TEMPO.CO, Jakarta - Ketua Pengurus Besar Nahdlatul Ulama (PBNU) Ahmad Fahrur Rozi mengatakan, usulan sertifikasi juru dakwah merupakan wacana lama yang sudah dilakukan oleh MUI dan PBNU. Namun, sifatnya belum menjadi kewajiban.
"Sifatnya masih sukarela dan belum menjadi kewajiban karena belum ada aturan pemerintah," kata Fahrur saat dihubungi, Selasa 10 Desember 2024.
Fahrur mengatakan, sertifikasi penceramah sebetulnya sudah dilakukan di Malaysia. Pendakwah tidak boleh berceramah tanpa ada sertifikat dari pemerintah. "Bahkan, penceramah (bersertifikasi) di Malaysia mendapatkan gaji tetap setiap bulan dari pemerintah," kata Fahrur.
Berbeda dengan Indonesia, sertifikasi pendakwah masih ada polemik berkaitan dengan hak kebebasan berbicara dan berpendapat yang dilindungi UU.
Jangan Jadi Alat Diskriminasi yang Dianggap Berseberangan
Fahrur pun menyarankan sertifikasi dapat dimulai pemerintah untuk para da'i pada lingkungan BUMN dan kemenag.
Sertifikasi nanti pun harus obyektif dan tidak boleh menjadi diskriminasi terhadap da'i yang dianggap berseberangan dengan pemerintah. Sertifikasi sebaiknya dilaksanakan oleh lembaga keagamaan yang kredibel seperti PBNU, MUI dan Muhammadiyah.
Menteri Agama Nasaruddin Umar mengatakan Kementerian Agama tengah mengkaji usulan untuk mensertifikasi juru dakwah. Usulan untuk mensertifikasi pendakwah itu mengemuka setelah kontroversi pernyataan Miftah Maulana Habiburahman yang mengolok-olok penjual es teh.
"Sedang kami kaji (sertifikasi pendakwah)," kata Nasaruddin kepada awak media di Istana Merdeka, Senin, 9 Desember 2024.
Nasaruddin tidak menjelaskan lebih rinci mengenai perkembangan kajian itu. Ia hanya mengatakan Kementerian Agama tengah mengkaji usulan tersebut.
Usulan sertifikasi pendakwah datang dari anggota Komisi VIII Dewan Perwakilan Rakyat, Maman Imanul Haq. Ia meminta Kementerian Agama melakukan sertifikasi terhadap juru dakwah untuk memastikan para pendakwah memiliki kapasitas yang memadai dalam menyampaikan nilai-nilai keagamaan.
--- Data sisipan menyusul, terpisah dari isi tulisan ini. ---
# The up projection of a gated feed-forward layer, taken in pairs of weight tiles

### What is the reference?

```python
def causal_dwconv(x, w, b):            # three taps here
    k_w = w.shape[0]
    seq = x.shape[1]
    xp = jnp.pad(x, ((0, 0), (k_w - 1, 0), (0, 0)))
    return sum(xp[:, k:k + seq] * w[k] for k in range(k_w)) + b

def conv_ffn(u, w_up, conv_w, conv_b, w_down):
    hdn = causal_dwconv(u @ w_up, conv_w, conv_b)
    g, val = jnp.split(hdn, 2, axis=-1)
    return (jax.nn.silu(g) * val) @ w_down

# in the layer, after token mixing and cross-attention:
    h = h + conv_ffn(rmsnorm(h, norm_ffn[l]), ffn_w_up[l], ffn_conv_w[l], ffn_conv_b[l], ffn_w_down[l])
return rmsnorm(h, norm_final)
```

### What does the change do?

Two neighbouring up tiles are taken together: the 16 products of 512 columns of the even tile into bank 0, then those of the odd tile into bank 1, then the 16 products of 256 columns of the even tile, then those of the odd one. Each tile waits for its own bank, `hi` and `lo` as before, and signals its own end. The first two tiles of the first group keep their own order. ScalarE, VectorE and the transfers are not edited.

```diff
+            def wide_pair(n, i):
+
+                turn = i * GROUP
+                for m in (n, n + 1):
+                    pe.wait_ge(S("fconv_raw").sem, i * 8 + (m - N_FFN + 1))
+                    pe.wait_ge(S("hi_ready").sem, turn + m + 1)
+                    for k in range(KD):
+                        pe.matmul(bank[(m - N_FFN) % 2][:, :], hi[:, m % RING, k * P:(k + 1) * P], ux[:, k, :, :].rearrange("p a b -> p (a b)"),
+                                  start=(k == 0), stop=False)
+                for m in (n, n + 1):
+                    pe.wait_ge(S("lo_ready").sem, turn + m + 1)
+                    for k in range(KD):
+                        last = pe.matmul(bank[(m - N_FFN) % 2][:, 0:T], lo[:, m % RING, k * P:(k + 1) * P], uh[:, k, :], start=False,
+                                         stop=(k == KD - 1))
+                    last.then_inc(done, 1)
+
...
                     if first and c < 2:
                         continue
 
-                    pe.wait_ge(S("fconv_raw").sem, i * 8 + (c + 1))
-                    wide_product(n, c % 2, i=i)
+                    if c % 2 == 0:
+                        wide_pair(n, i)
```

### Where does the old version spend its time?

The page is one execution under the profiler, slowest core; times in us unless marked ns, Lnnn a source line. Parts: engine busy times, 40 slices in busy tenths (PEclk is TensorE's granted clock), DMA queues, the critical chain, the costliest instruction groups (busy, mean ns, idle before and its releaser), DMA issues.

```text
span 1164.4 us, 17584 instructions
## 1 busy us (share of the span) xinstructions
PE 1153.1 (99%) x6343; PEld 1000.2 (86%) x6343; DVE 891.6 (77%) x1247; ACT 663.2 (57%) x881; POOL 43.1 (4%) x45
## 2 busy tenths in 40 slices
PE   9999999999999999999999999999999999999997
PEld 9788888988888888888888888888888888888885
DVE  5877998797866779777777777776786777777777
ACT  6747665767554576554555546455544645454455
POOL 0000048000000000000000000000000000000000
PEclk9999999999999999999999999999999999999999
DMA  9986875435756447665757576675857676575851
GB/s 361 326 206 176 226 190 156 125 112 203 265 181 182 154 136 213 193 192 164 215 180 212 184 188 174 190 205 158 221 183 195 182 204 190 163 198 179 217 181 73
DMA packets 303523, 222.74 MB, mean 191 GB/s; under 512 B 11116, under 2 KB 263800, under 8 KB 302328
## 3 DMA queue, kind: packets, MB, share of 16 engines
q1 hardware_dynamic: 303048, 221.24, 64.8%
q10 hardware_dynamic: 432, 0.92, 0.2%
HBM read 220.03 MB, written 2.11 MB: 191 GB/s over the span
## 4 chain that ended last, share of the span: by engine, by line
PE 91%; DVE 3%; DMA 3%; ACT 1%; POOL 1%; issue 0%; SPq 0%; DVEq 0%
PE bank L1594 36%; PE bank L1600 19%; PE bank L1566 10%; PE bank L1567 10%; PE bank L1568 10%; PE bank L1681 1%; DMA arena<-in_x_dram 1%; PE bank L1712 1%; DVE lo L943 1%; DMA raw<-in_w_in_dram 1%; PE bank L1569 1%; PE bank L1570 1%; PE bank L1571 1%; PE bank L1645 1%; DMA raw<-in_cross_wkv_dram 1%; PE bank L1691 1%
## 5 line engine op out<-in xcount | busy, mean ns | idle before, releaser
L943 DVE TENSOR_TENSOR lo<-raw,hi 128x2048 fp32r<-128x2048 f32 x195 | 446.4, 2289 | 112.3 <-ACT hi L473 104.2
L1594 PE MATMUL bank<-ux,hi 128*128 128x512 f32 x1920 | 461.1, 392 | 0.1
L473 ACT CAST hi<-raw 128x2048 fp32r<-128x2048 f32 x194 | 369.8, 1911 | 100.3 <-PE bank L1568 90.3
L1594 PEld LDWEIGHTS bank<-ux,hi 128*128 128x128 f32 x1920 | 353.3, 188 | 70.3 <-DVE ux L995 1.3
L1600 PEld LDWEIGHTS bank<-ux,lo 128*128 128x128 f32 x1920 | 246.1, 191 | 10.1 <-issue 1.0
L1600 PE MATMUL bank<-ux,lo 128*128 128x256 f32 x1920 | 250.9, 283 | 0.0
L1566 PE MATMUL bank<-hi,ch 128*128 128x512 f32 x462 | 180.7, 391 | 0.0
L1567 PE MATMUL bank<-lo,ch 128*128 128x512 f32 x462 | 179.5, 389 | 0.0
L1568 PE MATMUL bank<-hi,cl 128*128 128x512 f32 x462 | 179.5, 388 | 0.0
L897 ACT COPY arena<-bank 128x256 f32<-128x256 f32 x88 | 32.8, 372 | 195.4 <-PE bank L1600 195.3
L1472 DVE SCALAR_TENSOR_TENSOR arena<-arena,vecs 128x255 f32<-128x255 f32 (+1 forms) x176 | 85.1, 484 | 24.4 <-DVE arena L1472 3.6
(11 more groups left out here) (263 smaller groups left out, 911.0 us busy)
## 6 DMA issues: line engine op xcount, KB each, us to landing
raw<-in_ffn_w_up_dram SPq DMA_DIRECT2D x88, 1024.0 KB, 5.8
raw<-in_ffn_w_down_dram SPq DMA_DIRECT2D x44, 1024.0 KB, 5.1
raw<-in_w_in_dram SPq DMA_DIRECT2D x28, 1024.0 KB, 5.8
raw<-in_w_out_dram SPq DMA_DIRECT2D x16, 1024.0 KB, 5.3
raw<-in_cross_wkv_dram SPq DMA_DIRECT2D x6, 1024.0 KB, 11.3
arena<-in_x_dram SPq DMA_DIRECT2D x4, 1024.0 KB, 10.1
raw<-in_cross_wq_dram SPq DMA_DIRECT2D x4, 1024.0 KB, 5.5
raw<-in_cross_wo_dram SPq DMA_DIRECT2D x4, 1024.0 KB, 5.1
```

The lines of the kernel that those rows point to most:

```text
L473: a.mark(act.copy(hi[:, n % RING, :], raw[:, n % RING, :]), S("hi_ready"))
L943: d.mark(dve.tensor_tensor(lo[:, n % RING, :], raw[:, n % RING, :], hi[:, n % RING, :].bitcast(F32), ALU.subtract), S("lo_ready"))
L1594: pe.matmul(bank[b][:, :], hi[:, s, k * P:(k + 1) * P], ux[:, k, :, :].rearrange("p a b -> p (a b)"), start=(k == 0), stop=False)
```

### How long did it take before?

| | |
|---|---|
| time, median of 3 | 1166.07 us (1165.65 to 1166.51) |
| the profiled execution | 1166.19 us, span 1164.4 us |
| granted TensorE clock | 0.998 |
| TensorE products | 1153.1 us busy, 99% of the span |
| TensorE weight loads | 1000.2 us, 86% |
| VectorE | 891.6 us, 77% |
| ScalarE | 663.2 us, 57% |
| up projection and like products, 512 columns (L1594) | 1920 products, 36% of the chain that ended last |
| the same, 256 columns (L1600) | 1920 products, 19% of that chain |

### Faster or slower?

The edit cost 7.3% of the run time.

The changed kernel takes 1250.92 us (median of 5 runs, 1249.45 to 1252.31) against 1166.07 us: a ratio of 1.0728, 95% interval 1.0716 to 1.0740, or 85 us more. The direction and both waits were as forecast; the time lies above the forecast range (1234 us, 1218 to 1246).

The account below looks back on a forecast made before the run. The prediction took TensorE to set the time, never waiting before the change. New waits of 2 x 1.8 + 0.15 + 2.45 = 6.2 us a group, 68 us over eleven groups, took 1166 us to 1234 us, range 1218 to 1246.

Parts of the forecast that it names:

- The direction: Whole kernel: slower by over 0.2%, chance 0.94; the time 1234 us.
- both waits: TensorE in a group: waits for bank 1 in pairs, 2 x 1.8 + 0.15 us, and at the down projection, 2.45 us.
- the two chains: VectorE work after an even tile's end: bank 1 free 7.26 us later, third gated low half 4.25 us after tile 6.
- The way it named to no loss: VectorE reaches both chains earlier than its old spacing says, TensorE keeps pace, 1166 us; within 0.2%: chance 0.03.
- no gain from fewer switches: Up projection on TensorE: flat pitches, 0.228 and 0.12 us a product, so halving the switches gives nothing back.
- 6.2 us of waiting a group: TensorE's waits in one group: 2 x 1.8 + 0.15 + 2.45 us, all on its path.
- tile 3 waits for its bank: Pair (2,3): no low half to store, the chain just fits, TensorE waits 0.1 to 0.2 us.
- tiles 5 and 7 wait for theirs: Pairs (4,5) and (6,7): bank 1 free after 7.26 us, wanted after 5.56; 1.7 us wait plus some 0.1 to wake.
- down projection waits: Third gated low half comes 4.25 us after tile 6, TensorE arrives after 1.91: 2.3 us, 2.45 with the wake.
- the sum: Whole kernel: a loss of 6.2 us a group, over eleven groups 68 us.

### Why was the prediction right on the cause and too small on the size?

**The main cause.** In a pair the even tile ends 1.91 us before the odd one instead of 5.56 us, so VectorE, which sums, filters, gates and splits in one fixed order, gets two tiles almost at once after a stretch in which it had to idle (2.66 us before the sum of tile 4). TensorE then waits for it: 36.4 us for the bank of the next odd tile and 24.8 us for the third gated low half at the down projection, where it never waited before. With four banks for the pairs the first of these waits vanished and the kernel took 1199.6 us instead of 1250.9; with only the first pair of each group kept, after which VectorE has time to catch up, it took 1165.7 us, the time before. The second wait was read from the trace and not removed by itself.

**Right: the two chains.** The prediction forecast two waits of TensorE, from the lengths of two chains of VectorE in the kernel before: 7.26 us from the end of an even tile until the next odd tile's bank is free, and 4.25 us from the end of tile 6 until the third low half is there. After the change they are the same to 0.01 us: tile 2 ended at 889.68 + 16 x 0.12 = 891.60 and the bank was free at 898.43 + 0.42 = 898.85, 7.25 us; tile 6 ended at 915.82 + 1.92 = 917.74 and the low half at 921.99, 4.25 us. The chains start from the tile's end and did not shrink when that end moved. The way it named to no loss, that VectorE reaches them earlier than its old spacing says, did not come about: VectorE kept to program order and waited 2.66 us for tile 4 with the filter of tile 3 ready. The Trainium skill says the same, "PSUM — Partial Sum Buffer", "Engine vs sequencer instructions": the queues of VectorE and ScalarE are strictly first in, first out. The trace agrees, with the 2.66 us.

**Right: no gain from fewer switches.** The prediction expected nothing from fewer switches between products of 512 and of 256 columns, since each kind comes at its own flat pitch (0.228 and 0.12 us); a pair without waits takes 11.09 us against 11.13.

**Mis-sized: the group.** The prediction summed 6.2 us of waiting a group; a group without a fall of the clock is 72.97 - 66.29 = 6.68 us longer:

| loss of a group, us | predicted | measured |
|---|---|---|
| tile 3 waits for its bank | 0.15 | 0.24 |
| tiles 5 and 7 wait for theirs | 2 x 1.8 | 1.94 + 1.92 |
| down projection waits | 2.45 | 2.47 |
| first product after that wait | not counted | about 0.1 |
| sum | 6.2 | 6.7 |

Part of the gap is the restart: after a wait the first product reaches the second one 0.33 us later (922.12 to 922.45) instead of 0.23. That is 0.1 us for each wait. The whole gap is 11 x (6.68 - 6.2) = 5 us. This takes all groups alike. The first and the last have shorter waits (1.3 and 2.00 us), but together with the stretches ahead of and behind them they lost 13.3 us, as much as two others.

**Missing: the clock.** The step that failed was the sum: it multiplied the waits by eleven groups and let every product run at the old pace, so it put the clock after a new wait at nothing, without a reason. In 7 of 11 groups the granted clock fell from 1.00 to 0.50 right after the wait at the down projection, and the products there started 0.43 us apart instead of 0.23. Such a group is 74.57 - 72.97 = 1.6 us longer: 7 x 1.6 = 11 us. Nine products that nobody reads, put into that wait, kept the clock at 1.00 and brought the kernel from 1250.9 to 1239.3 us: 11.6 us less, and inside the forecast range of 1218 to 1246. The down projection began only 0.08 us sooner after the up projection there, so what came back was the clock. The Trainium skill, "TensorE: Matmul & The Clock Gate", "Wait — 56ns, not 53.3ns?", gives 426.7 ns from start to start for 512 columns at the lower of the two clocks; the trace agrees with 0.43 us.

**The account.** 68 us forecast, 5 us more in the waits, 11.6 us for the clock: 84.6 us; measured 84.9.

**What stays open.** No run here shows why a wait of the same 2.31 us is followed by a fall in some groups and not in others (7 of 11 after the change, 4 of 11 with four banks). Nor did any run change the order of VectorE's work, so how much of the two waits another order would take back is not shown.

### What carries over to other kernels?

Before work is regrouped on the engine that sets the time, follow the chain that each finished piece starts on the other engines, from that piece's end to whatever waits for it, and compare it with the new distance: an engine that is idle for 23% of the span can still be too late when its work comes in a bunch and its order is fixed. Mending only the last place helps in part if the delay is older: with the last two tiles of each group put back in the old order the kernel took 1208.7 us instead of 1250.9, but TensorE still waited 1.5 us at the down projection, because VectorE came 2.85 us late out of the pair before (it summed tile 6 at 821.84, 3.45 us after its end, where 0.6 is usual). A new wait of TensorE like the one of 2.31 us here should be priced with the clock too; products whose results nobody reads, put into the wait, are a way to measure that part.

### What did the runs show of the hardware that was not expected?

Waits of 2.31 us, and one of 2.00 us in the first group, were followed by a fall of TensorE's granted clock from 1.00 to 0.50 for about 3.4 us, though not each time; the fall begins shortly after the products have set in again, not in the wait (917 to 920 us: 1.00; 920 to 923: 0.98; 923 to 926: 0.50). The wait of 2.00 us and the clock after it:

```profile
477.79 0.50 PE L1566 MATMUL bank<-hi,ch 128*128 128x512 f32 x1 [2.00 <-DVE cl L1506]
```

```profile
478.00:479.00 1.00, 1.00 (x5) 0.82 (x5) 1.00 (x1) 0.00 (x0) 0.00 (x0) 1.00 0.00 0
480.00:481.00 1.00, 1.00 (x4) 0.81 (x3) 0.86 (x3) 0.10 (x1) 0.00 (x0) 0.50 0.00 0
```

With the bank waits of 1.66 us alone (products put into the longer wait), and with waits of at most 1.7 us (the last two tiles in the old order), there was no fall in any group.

Usulan Maman ini merupakan respons atas pernyataan pendakwah Miftah Maulana yang mengolok-olok penjual es. Pernyataan Miftah ini menjadi sorotan berbagai kalangan karena statusnya sebagai Utusan Khusus Presiden Bidang Kerukunan Beragama dan Pembinaan Sarana Keagamaan.
Miftah lantas menyatakan mundur sebagai pembantu Presiden Prabowo Subianto dalam konferensi pers di kediamannya, Pondok Pesantren Ora Aji, Sleman, DI Yogyakarta, Jumat pekan lalu. "Keputusan mundur ini saya ambil karena rasa cinta, hormat, dan tanggung jawab saya yang mendalam kepada Bapak Presiden Prabowo Subianto serta seluruh masyarakat Indonesia," kata Miftah.
Maman Imanul Haq mengatakan kasus Miftah tersebut seharusnya menjadi pembelajaran bagi seluruh pihak untuk menjaga perkataan di hadapan publik. Maman mengatakan pendakwah seharusnya merupakan orang yang paling menguasai sumber-sumber nilai keagamaan, baik dari Al-Qur’an, hadis, maupun sumber-sumber klasik.
Ia menambahkan, ulama juga dianjurkan memiliki tema-tema pokok keagamaan dalam setiap sumber ceramah. Maman menekankan, pendakwah tidak boleh mengucapkan bahasa kotor maupun candaan yang mengolok-olok orang lain saat berdakwah.
“Tema yang dibawakan juga harus merujuk sumber agama. Misalnya, soal kesederhanaan atau lainnya. Itu semua harus bersumber atas referensi keagamaan seperti di poin pertama,” kata Maman, Rabu, 4 Desember 2024.
Presiden Prabowo Subianto merespons usulan tersebut. Ia mengatakan pemerintah akan melihat terlebih dahulu usulan sertifikasi juru dakwah itu. Prabowo membuka peluang untuk meminta pendapat berbagai pihak mengenai usulan tersebut.
“Mungkin mereka akan kasih masukkan, (seperti) majelis ulama, kalangan dari ormas keagamaan, dan sebagainya,” kata Prabowo di kompleks Istana Kepresidenan Jakarta, Jumat pekan lalu.